He published his first EP on 8 July 2014. The EP includes the theme song Qiàhǎo (《恰好》, What Is Appropriate) for the theatre drama (《山楂树之恋》, The Love Under the Hawthorn Tree), Qī duǒ liánhuā (《七朵莲花》,"Seven Lotuses"), and Juǎn Zhū Lián (《卷珠帘》, Pearl-decorated curtain rolled up).

Henry is also the first singer of Yù fú chuándēng (《玉佛传灯》, The Jade Buddha is Passing the Light), Méiguī bǎolěi (《玫瑰堡垒》, The Rose Castle), and Huā yǎ chán (《花雅禅》), The Zen in Grace and Flowers).

The songs Huo sang in the Asian Wave included Lí Rén (《离人》, The One Who Left), Mo Li Hua (《茉莉花》 The Jasmine Flower), Only You (《我只在乎你》), Fly Apart (《各自远扬》),
Wúyǔlúnbǐ dì měilì (《无与伦比的美丽》, Unparalleled Beauty), Scarborough Fair, Chuánqí (《传奇》, The Legend), Dàn Yuàn Rén Chángjiǔ (《但愿人长久》, I wish you could stay forever), Wǒ Yuànyì (《我愿意》, I Will), Wǒ De Chéng (《我的城》, My City), Xǐng (《醒》, Wake), and Jìdé (《记得》, Remember).

In the 2014 Taiwan TV gala titled Matsu Light in My Heart (《妈祖之光：在我心中》), Henry sang Wǒ Qídài (《我期待》, Never say goodbye).

==Ceremonies==
On 9 April 2014, Henry sang the theme song So Young(《致青春》) from the film So Young at the Fifth Annual Awards of Directors Association ceremony.

== Controversy ==
In August 2021, Huo's ex-girlfriend Chen Lu, a dancer, came forward claiming that Henry had cheated on her throughout their 9-year relationship. She also alleged that Huo had multiple one-night stands with different women whilst they were together. She claimed that when she confronted Huo, he asked "How much do you want me to pay you?". She also professed that he told her to "delete all traces of him on my (Chen's) Weibo" when she wanted to publicize their relationship.

Later that week, Chen also exposed Huo's distaste for reality television, including Sisters Who Make Waves and its male counterpart. In their conversations leaked by Chen, Huo expressed that "The price they’re offering is not bad. But I’m still thinking about it because it feels like I’ll be making myself look very 'low' (…) I really dislike stuff like Sisters Who Make Waves. I’m a musician and artiste, but I’ll have to turn myself into a trainee again just to be part of some idol group made up of has-beens." Netizens concluded that this show that he referred to was "Call me by fire" which he participated in. They thus called for his leave from the show. Afterwards, it was announced that he was withdrawn shortly after the series pilot, and his appearance in two performances were pixelated.

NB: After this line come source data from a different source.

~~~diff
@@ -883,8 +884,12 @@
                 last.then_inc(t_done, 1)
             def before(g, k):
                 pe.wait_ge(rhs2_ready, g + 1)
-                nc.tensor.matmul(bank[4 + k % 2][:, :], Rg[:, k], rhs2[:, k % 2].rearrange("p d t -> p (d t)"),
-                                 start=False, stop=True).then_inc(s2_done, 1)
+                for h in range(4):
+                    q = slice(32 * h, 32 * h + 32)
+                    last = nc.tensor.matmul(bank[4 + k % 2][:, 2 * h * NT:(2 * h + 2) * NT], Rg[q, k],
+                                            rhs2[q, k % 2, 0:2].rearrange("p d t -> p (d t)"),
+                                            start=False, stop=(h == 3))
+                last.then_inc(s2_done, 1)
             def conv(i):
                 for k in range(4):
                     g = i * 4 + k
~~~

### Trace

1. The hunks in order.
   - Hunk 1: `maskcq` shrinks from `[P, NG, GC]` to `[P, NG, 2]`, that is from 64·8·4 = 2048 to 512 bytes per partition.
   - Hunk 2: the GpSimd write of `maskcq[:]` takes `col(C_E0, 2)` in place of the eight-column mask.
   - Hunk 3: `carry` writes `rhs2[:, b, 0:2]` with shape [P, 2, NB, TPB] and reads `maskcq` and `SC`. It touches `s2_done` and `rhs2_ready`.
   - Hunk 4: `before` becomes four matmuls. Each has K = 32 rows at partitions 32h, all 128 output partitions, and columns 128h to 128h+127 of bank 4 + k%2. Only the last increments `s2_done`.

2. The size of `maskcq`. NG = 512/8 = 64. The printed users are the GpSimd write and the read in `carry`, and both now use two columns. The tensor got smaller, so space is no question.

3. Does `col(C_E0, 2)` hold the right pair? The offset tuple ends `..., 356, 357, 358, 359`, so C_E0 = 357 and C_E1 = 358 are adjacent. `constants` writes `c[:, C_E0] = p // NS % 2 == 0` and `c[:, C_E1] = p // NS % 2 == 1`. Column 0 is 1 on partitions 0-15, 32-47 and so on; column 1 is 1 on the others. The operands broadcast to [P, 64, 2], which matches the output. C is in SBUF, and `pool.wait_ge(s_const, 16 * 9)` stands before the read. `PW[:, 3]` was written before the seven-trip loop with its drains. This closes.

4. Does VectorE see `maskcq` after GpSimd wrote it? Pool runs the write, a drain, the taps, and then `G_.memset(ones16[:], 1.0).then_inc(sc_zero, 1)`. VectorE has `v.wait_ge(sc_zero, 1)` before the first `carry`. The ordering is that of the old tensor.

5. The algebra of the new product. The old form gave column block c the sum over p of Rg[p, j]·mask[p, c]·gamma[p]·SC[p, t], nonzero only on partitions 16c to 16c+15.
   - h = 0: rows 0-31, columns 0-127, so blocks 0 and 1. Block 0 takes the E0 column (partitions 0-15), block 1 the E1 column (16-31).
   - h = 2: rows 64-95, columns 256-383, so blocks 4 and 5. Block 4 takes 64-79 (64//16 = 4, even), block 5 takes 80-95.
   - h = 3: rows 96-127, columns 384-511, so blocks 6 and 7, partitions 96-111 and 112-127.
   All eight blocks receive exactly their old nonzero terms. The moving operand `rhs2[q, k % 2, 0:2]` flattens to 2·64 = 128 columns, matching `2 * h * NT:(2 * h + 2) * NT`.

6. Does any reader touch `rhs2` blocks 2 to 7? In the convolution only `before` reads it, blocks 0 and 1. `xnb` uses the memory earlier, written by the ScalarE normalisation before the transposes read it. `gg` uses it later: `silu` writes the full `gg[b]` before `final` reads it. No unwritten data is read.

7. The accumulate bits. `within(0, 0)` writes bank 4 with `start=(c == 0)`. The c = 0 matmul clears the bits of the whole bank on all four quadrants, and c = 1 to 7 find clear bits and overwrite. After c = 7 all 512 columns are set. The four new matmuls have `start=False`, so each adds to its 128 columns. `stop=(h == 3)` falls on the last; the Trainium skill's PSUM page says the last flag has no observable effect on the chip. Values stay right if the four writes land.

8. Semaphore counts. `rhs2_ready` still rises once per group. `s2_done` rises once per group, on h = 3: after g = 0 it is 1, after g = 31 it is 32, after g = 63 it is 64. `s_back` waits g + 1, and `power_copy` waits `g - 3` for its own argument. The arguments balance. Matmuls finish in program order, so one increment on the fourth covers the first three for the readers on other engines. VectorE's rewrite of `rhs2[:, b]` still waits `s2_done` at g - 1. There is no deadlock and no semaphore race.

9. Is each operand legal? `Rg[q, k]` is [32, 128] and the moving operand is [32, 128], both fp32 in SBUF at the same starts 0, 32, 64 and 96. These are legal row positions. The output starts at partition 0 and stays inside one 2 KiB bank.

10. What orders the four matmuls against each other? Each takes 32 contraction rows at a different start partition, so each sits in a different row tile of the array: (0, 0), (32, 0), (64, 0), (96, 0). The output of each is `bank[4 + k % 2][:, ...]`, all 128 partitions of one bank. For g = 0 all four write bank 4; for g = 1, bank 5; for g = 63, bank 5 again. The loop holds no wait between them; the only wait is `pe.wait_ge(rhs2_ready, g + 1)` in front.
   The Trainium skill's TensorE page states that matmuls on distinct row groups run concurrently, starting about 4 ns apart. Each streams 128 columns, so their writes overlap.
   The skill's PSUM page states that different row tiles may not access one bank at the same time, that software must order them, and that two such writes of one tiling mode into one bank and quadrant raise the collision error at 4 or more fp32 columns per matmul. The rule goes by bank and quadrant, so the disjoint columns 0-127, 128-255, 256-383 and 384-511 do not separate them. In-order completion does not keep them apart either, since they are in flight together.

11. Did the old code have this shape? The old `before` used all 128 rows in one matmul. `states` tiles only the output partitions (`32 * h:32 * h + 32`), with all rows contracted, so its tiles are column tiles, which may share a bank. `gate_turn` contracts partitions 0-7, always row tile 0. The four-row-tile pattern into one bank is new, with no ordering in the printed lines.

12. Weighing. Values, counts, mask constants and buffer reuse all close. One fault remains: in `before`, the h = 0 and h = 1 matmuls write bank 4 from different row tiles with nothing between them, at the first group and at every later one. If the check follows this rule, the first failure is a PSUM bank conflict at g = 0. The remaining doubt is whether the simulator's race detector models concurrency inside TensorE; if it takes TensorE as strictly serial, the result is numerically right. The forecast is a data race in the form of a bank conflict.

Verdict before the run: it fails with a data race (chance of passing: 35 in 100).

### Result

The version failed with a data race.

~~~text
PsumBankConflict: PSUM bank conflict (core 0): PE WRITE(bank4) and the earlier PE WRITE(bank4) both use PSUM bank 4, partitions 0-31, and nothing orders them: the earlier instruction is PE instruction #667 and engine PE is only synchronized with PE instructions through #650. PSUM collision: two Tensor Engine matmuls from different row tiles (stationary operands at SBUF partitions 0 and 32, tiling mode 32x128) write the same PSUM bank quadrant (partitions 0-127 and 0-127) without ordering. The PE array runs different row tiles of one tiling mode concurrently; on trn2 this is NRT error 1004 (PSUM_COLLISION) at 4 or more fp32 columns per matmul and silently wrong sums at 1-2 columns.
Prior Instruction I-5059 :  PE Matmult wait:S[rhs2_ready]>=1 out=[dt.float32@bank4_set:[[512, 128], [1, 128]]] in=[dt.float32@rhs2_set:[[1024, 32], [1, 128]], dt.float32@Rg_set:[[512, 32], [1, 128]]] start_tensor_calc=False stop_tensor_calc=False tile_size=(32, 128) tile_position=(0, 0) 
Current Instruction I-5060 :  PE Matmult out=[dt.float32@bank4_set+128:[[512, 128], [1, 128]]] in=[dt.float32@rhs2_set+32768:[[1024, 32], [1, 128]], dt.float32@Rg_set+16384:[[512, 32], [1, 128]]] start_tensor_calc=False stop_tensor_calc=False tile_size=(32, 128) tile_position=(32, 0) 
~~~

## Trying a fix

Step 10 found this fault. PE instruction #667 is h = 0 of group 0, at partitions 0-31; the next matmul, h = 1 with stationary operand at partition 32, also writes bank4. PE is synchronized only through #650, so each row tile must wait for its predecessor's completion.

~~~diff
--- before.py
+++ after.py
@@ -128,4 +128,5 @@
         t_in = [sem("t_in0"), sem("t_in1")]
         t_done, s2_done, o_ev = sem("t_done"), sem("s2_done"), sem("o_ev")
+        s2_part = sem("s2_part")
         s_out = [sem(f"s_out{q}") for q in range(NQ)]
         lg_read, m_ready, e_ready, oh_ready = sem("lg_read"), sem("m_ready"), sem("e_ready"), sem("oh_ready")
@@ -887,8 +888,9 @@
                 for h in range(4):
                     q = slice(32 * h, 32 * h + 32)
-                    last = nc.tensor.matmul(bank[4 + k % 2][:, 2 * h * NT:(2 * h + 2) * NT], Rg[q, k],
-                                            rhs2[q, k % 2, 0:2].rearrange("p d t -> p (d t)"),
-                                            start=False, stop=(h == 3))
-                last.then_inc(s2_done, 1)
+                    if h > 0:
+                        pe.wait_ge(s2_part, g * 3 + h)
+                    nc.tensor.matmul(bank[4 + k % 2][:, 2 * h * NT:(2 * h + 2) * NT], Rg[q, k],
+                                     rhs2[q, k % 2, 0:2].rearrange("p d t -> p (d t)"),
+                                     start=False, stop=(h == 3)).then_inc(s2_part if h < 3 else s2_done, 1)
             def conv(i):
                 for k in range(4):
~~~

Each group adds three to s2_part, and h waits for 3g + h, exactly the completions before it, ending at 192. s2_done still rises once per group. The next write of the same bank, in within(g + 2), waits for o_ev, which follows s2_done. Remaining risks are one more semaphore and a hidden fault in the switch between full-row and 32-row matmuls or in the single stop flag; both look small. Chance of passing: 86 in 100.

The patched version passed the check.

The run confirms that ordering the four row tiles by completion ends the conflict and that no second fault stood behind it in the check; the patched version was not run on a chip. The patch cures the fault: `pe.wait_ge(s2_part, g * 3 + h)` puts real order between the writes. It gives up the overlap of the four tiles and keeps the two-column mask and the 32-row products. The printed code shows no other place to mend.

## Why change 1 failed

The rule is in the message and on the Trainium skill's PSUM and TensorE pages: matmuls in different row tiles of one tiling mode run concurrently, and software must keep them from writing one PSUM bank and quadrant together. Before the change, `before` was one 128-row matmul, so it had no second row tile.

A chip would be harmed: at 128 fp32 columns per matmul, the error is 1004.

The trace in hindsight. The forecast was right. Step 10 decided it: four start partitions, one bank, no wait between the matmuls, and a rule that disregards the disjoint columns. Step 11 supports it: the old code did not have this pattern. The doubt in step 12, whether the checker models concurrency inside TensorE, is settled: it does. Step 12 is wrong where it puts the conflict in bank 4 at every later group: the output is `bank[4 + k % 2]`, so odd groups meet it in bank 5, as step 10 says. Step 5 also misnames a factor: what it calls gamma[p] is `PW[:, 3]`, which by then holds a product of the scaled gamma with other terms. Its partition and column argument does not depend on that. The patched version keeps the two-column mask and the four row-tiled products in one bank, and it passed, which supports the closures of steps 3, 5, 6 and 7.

On 14 August, Huo issued a notice of withdrawal from the entertainment industry as the controversy had affected many others' lives. He thanked Chen for their 7 years and 4 months together, apologized that he made a few rash comments, but refuted Chen's other claims politely. He hope that his departure would put an end to the damage inflicted to all.

In light of the controversy, online fan groups dedicated to Huo were shut down, and his Weibo account was disabled.

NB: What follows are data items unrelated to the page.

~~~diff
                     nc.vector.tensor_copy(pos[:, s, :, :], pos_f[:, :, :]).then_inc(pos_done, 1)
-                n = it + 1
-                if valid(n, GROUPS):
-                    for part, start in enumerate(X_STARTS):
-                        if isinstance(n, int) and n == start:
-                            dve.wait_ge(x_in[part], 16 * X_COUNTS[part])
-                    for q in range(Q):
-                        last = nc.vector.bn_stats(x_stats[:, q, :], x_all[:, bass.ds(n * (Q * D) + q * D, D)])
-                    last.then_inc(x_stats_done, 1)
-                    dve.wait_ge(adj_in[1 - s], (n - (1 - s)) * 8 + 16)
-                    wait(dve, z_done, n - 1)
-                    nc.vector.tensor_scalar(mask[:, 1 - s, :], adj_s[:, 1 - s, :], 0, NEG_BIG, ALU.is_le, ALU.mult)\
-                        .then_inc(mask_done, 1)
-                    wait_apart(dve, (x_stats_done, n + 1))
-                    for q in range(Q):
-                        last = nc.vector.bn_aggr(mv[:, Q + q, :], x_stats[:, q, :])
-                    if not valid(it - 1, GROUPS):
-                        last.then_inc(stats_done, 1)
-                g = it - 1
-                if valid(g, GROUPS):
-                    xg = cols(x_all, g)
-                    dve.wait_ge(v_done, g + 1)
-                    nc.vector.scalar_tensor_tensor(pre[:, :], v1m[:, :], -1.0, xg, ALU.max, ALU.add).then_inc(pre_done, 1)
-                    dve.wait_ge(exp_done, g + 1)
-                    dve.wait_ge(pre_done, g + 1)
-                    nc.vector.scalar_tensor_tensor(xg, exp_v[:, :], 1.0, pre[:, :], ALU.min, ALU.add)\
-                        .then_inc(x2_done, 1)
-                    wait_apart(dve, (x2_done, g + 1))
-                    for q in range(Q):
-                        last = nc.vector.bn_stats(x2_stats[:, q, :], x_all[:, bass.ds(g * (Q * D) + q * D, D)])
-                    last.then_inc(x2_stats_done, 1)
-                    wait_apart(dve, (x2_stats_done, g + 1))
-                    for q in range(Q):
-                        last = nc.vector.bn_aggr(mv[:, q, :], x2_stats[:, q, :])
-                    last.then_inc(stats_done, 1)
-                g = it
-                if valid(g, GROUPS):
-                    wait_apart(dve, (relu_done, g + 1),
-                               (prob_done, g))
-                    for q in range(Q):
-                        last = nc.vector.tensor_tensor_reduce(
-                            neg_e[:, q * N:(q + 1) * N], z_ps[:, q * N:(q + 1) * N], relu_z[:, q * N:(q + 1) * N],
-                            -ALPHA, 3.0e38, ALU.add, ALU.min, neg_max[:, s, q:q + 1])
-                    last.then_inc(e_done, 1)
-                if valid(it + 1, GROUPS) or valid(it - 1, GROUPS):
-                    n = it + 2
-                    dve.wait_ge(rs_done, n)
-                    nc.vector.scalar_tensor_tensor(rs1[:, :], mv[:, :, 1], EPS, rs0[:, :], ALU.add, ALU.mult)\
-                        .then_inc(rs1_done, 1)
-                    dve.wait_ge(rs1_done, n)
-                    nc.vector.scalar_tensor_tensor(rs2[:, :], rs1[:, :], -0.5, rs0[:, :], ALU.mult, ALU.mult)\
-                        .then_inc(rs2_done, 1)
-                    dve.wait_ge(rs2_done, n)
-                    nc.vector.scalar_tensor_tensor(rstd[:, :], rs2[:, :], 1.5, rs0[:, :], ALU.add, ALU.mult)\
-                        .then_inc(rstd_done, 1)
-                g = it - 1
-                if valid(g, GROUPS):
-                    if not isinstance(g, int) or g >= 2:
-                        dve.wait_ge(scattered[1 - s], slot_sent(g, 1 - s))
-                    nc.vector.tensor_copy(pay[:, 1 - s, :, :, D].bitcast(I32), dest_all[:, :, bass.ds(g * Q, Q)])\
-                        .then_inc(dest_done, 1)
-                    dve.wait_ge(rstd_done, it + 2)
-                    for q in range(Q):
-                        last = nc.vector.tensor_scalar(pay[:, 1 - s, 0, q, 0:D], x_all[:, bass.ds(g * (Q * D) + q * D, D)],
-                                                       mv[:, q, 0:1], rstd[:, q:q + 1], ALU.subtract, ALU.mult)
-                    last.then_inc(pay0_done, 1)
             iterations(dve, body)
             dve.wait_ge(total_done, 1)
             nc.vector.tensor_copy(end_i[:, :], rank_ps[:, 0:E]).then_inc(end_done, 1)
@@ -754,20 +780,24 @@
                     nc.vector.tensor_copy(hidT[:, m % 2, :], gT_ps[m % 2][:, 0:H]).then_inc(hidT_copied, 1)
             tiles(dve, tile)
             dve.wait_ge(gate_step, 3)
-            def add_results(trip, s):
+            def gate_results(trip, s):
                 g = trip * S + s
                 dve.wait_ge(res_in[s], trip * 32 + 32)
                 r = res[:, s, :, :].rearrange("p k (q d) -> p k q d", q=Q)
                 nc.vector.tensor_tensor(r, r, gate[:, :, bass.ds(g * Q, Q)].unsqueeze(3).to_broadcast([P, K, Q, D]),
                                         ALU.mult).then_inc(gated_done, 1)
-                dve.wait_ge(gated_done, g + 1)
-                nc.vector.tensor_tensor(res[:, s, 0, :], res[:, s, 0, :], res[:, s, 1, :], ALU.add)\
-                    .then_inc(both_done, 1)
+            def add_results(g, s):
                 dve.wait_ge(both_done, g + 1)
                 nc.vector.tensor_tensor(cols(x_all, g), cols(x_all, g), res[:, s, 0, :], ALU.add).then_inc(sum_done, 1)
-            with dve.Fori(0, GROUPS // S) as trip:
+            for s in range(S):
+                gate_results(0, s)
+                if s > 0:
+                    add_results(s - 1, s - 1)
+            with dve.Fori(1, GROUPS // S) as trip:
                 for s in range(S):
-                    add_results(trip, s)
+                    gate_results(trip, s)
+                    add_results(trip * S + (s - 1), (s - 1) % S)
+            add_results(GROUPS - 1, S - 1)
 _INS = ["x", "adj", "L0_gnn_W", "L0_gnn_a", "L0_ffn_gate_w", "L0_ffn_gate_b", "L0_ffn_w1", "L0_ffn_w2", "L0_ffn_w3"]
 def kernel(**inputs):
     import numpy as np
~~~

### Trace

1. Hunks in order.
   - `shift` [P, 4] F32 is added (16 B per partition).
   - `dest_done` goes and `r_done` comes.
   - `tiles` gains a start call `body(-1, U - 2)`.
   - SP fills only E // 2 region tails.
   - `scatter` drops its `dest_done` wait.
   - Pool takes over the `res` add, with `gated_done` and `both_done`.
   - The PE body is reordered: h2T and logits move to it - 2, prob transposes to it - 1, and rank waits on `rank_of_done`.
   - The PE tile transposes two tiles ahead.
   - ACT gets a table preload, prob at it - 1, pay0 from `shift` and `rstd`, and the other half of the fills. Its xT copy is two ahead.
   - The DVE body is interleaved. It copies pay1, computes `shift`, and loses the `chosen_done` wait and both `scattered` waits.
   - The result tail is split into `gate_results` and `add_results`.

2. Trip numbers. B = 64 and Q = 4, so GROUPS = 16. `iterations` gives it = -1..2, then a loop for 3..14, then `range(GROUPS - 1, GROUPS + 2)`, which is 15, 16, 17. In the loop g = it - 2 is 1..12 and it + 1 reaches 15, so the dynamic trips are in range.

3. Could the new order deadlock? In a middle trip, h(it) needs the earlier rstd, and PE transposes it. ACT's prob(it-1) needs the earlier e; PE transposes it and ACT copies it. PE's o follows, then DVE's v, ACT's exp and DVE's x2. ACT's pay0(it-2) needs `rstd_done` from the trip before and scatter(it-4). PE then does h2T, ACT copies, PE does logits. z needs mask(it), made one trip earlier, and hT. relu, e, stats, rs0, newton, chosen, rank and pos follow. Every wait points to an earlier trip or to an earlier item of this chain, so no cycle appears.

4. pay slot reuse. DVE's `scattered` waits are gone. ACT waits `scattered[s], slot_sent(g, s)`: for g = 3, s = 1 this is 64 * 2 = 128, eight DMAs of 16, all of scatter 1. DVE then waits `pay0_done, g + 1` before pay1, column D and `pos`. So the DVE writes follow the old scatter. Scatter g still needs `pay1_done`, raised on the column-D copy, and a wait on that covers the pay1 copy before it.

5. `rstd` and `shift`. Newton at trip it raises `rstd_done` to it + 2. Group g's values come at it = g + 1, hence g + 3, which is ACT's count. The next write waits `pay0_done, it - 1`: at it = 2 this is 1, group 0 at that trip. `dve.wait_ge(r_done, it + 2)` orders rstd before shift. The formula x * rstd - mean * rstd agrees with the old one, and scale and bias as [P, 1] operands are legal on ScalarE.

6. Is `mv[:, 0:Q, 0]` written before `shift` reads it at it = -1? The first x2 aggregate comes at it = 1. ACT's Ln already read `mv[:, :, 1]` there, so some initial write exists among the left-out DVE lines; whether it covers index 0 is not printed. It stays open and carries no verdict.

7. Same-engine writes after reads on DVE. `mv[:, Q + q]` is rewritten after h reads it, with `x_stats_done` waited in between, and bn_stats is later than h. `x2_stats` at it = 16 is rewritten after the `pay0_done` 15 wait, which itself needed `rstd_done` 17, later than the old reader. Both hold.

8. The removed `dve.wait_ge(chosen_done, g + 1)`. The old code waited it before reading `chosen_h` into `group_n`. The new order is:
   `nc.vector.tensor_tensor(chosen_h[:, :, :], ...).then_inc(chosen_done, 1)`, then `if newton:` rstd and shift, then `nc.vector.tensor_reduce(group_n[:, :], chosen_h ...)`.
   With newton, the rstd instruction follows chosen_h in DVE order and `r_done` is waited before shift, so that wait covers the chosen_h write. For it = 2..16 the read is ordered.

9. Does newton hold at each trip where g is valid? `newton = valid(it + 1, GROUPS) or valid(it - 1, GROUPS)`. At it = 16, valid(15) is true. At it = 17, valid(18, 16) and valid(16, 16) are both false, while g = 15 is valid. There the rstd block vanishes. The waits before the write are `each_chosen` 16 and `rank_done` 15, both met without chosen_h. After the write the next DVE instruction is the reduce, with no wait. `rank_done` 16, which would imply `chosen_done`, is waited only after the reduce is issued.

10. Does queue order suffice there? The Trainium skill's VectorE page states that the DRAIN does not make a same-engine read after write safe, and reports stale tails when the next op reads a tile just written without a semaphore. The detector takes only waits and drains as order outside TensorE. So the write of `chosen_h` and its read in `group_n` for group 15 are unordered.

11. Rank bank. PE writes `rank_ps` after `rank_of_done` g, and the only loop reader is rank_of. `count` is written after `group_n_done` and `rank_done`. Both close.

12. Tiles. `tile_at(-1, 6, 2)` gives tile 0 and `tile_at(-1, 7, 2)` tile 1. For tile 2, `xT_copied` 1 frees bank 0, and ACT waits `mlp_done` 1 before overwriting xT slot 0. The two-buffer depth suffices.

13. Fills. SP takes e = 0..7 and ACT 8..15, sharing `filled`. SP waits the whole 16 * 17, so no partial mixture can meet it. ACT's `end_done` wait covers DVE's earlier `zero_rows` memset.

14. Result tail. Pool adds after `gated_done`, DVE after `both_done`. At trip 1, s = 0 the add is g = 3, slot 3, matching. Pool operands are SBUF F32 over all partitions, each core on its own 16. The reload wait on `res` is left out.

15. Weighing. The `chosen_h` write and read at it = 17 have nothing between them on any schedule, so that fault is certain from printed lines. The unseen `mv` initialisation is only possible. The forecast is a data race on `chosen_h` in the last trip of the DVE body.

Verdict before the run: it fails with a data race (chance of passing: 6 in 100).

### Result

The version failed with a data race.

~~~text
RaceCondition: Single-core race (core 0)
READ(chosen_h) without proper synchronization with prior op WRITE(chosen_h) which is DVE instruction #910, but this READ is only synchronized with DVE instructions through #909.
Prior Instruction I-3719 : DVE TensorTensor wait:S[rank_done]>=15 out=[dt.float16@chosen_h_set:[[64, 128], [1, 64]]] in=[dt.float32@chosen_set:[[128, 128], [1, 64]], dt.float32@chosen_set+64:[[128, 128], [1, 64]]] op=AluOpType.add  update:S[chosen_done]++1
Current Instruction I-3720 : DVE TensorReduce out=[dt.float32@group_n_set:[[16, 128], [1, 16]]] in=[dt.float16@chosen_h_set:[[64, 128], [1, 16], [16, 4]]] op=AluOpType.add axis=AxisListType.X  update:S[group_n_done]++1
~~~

On 17 August, writer Chen Lan exposed that Chen Lu used records of Huo's private messages to blackmail him for a nine million "break-up" fee. Huo gave her five hundred and eighty thousand, then stopped as he feared Chen would be charged with extortion if her acts were exposed. After Chen Lan reviewed all evidence Huo had in possession, she exposed that Chen Lu's accusations about Huo were fabricated lies. The group chat messages were cut and pasted to blur the timeline and photoshopped to deceive readers. Chen Lu could not provide any evidence of the 3 million she claimed to have spent on Huo. Conversely, Huo's wechat records showed he regularly sent Chen Lu spending money in the ten thousands range. Chen Lu did not help build Huo's career and did not end her own career because of him. It was in fact Huo and his mother who helped Chen Lu to advance in her career. Chen Lu and her friend Wang Meng were captured by security camera while proceeding to blackmail Huo. Chen Lan exposed the evidence online and encourage Huo to sue Chen Lu for extortion.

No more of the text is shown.